Wednesday, October 28, 2009

Southern Living

I would be remiss if I didn't write about this subject. Southern living differs greatly from living anywhere else in the country, hell in the world. And it's not just the accent (or as they like to say, we don't have the accent you'uns do). There are cultural differences as well. There seems to be a church on every other corner, and the majority of those are Baptist churches.

So to get to the point...about a month ago, I was attending a festival in a small town called Saltville, which I learned on the way up there seeing a sign that it was the Salt capital of the confederacy. Ok I have to divert off topic for just a minute. You know I am a huge Oregon State Beaver fan. I am a Beaver Believer if you will. If the Beavers ever win the national championship, you better believe that I will first of all be there, but second of all watch the replays, by the DVD, etc. However, what I don't get, is why southerners would want to re-enact any battle of the Civil War. Do you not realize and recognize that you got your ass handed to you? Yeah...you lost. I wouldn't want to see a repeat of the Beavers choking in the national title game...so what gives?

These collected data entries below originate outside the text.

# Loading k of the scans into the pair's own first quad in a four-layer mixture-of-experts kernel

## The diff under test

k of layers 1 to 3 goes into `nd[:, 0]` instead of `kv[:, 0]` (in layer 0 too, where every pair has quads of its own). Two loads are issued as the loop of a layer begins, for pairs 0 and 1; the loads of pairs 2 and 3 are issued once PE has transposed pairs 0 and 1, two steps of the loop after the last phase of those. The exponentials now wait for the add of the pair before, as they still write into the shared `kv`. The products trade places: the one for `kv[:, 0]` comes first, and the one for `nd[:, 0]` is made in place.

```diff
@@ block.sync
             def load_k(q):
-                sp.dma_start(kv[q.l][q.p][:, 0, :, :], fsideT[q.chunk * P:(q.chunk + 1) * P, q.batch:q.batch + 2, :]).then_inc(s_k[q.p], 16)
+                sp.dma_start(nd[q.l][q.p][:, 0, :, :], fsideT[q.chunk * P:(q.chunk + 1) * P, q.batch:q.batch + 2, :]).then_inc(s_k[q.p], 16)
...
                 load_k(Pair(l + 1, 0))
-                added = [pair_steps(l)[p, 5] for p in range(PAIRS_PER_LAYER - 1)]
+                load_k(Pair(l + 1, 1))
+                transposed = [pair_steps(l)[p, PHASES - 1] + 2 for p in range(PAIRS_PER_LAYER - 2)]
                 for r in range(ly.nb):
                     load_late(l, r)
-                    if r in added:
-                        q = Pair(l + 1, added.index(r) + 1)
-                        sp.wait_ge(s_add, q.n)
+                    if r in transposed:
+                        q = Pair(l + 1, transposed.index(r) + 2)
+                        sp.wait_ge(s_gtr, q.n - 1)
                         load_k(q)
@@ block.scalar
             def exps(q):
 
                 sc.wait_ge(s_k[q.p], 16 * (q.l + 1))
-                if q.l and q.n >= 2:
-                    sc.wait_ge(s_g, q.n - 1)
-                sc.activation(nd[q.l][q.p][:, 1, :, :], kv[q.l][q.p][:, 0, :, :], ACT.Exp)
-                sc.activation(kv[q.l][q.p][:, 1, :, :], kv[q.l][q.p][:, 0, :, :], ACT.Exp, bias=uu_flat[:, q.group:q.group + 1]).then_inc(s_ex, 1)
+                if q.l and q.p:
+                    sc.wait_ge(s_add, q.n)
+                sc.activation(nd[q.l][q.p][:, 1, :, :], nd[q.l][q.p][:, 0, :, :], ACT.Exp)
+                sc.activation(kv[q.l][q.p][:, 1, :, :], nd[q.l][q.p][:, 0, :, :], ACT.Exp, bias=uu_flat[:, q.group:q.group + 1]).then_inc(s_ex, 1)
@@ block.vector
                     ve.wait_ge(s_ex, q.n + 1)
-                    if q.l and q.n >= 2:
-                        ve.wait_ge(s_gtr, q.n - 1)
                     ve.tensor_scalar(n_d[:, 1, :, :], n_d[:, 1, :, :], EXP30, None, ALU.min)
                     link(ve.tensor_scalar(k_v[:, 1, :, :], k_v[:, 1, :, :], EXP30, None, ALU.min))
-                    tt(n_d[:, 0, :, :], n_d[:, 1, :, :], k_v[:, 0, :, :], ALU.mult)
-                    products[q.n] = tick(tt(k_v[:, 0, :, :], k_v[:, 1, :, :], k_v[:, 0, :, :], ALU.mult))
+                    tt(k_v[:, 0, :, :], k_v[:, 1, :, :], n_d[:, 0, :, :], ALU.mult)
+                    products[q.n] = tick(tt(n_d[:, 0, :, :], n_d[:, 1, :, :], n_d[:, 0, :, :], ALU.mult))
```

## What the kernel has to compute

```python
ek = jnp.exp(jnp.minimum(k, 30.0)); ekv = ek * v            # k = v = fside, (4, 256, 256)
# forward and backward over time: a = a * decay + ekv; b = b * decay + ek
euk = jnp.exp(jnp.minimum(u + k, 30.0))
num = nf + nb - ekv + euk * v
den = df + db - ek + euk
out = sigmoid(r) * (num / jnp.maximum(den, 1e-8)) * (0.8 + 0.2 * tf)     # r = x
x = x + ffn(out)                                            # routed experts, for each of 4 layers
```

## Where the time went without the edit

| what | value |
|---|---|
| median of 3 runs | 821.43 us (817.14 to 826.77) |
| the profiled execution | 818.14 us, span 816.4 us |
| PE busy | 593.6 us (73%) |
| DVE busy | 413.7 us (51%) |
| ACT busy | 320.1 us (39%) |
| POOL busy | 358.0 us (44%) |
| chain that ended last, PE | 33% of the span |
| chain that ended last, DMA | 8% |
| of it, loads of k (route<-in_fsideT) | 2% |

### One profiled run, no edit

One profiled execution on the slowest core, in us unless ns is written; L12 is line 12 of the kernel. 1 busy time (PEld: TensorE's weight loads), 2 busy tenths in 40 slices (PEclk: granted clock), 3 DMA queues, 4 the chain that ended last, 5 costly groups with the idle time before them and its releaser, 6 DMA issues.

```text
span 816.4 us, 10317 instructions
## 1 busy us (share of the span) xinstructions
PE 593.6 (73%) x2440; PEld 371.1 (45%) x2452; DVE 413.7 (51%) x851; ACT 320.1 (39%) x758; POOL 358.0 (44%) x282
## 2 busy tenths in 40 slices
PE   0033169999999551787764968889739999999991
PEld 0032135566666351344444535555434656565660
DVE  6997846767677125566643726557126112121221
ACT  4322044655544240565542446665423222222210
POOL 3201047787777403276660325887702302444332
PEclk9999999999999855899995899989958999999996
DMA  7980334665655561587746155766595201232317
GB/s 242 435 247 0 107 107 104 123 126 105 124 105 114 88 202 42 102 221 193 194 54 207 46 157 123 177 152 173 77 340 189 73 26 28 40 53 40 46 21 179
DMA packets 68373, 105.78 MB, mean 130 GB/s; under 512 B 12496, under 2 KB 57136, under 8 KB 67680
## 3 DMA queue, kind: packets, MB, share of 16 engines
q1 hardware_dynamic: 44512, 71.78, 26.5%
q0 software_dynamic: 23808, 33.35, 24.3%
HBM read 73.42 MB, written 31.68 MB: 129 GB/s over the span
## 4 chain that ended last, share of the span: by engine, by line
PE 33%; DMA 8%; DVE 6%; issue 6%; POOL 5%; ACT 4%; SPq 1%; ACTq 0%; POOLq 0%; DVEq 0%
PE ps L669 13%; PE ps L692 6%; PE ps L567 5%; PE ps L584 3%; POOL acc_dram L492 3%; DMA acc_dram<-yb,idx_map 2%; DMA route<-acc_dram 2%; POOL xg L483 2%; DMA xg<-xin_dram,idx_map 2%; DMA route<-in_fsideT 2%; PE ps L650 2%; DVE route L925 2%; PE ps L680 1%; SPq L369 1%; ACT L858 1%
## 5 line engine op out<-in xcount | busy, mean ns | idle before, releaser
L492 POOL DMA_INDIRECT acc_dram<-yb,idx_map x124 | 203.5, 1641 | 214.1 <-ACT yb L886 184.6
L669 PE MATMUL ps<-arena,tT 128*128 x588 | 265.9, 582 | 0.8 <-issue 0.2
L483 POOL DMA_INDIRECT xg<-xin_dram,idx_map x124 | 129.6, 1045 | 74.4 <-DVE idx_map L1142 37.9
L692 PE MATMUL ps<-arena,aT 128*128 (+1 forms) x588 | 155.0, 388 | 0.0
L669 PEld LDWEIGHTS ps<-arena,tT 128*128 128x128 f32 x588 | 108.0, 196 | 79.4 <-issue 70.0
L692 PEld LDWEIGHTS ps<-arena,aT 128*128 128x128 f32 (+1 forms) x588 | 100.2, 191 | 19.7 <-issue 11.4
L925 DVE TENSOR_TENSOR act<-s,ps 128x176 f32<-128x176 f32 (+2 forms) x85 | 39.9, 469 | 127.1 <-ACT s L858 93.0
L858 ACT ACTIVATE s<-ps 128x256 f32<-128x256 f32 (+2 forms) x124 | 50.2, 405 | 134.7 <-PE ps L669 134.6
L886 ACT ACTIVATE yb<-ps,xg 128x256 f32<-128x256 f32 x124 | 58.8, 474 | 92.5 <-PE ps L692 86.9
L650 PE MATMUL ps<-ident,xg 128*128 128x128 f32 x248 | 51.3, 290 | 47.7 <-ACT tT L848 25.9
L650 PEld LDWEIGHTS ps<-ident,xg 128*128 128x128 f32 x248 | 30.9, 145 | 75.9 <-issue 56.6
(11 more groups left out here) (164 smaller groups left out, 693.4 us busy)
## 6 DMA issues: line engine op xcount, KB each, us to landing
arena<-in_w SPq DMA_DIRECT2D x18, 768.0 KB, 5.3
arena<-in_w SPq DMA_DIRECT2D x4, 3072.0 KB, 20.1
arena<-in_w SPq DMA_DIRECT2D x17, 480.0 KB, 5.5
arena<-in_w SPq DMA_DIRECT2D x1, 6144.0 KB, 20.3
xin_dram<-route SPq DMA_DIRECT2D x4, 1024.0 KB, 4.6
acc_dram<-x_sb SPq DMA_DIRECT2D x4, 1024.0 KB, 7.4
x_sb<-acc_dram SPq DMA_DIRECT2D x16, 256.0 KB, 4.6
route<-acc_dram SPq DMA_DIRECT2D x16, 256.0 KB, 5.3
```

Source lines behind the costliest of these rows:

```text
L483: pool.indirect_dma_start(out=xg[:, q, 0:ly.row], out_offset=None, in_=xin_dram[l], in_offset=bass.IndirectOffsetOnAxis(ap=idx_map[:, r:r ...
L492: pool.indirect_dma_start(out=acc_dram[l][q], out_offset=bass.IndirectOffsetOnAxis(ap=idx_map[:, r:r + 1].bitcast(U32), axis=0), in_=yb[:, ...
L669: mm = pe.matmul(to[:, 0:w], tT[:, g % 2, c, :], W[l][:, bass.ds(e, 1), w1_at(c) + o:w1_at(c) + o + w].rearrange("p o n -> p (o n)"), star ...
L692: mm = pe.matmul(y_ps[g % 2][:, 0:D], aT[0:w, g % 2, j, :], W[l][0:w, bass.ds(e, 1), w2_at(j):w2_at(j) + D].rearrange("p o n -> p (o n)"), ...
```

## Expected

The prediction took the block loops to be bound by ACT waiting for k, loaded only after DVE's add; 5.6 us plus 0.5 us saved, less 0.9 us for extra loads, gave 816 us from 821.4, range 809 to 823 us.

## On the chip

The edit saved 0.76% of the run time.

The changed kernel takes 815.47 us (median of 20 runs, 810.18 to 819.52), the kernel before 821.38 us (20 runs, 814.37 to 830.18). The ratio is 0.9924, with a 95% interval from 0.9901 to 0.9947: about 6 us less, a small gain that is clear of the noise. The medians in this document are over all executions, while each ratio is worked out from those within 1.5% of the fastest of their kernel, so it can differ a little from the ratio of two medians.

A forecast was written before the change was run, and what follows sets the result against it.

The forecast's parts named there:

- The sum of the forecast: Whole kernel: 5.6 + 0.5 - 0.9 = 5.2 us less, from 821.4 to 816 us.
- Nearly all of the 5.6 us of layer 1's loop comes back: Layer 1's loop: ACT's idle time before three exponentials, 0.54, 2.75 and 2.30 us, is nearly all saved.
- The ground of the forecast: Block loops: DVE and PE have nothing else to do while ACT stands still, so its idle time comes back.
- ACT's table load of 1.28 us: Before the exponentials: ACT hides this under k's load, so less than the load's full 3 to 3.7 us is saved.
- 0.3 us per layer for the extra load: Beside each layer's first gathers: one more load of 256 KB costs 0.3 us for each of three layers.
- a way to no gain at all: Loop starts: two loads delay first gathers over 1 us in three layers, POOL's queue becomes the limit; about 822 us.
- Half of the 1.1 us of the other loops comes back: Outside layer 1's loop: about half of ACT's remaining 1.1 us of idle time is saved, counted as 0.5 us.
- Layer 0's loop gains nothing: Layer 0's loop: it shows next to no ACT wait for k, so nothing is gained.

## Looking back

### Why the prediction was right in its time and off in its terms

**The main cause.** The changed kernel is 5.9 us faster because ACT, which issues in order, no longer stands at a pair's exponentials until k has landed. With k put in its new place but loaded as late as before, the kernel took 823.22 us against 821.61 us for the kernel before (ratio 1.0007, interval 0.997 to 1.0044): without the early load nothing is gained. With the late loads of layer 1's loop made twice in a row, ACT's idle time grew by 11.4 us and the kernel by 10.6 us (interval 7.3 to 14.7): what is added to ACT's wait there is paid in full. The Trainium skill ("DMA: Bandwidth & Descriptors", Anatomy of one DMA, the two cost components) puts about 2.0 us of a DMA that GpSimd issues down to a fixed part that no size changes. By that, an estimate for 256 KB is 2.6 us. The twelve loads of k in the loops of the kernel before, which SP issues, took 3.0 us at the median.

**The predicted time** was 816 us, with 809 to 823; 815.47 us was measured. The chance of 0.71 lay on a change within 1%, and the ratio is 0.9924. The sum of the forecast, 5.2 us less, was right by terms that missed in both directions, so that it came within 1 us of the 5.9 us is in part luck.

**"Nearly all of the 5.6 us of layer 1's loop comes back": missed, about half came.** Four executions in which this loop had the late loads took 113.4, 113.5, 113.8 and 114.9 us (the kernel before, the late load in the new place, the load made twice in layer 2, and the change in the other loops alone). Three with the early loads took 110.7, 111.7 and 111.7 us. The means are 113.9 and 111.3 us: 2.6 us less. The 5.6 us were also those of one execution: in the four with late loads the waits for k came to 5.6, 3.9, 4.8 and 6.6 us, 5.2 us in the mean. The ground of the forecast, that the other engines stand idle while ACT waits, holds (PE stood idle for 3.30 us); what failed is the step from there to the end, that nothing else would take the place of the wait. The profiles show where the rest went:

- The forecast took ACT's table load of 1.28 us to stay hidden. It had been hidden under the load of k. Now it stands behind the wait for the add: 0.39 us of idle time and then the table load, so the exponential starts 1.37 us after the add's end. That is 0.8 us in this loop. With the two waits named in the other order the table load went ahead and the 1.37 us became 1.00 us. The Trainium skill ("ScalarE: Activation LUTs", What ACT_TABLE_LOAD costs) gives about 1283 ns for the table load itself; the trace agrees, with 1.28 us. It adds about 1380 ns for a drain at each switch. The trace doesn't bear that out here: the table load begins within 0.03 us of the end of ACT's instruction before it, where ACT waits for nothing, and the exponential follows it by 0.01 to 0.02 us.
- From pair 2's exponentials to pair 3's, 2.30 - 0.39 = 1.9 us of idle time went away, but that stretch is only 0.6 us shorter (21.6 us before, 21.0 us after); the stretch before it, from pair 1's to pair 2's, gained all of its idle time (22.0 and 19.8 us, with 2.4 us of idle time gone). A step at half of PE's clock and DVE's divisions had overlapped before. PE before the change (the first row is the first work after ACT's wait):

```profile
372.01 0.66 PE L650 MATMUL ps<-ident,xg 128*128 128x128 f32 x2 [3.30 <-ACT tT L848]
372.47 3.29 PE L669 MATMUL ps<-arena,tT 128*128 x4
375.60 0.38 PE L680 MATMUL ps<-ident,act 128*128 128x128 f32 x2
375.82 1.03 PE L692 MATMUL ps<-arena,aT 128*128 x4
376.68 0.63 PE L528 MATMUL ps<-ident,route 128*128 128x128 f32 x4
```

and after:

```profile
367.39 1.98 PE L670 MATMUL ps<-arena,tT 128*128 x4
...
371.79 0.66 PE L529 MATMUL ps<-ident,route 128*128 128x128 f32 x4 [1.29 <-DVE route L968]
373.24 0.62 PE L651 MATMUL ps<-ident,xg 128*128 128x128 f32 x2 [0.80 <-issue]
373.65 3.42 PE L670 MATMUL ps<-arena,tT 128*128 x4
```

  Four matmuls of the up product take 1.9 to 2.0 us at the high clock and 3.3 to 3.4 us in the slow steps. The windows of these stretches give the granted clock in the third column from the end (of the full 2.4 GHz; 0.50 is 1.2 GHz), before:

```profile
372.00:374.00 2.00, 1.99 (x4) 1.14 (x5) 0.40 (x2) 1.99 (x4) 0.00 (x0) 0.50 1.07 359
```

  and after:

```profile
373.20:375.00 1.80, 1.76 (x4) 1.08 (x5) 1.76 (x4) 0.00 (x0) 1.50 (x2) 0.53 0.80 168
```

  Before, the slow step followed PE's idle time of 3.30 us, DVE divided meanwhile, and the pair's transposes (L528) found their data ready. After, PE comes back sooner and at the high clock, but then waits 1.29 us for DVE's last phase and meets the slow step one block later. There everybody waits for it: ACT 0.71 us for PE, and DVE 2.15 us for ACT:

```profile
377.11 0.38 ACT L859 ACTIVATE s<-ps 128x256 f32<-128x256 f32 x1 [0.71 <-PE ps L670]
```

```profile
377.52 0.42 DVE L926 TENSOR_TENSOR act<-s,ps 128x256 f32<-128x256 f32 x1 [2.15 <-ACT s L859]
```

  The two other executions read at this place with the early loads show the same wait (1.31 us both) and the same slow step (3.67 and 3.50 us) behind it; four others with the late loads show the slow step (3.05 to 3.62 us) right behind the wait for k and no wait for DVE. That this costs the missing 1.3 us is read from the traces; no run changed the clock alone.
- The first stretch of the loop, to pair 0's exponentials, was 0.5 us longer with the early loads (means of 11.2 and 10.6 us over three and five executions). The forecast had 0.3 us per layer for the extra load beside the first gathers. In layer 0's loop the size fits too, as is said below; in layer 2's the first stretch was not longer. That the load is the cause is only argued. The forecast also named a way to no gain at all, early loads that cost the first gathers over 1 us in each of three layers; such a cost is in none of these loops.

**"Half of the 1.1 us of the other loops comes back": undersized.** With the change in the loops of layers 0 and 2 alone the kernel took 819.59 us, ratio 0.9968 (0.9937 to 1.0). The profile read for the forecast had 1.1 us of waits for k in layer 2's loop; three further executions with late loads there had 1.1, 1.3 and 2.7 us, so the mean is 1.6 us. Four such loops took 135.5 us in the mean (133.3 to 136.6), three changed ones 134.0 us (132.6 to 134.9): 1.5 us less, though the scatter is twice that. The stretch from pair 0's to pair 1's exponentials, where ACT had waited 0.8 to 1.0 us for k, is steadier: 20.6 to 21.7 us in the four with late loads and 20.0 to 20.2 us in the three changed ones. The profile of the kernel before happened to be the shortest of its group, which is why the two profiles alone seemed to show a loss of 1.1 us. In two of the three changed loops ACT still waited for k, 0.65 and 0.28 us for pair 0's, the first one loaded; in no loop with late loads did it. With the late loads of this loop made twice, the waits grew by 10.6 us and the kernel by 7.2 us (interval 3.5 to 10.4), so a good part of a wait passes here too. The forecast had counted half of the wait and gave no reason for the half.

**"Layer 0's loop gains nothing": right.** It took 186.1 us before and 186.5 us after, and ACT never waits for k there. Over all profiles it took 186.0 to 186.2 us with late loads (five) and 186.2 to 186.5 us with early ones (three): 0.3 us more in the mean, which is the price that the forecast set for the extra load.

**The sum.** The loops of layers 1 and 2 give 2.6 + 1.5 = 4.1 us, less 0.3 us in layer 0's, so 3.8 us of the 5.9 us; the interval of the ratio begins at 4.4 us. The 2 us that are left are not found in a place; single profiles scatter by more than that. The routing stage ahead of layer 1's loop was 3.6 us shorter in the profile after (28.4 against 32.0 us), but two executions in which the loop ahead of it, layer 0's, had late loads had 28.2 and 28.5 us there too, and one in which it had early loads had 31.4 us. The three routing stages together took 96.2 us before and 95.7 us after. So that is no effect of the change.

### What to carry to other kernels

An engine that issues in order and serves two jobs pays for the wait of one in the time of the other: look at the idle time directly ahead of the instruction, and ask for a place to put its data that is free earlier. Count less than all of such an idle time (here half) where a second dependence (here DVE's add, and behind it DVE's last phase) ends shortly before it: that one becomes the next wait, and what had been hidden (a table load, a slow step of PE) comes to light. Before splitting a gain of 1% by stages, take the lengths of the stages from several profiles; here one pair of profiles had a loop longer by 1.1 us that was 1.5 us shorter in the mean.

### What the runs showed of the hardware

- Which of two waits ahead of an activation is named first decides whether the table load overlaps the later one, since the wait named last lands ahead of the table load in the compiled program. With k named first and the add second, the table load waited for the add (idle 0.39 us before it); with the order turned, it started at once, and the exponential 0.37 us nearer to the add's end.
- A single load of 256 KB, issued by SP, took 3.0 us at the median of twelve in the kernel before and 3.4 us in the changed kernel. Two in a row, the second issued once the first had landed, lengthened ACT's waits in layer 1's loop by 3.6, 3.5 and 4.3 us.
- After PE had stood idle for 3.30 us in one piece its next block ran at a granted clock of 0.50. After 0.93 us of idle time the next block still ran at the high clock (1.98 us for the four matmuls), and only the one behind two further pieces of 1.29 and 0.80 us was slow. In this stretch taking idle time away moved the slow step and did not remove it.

Ok .... so back on topic...so I was at this festival...just walking around, looking at the different vendor tents. I can honestly say I have never seen such a hodge podge (yes I used that word, it was a category on Jeopardy! last night) of different vendors. You could get some deep fried Oreos, or hell...even some deep fried butter. Nothing sounds like arteries closing up like some deep fried butter..."Hey Billy Bob...I know you's saving the butter for the baked taters but ya know what might sound right tasty? Let's go ahead and deep fry that bad boy." So as I was walking around, checking out the scenery of the many variations of the mullet (business up front, partaaaay in the back) I saw something that made me do a double take. About 10 feet away from me, I saw this little girl that couldn't have been more than 8 or 9 years old, puffing away on cigar.

Now at first, my fatherly instincts wanted to kick him and rip that thing outta her mouth. However, I decided a lynching of some yankee was not my idea of how to end my life so I calmed myself down. It was then I came to realize that in the state of Virginia, where I was, tobacco is a huge money maker. So this child wasn't just smoking, she was supporting the economy one puff at a time. But hey...at least she didn't have a big chaw of redman in her cheek right? Or..did she???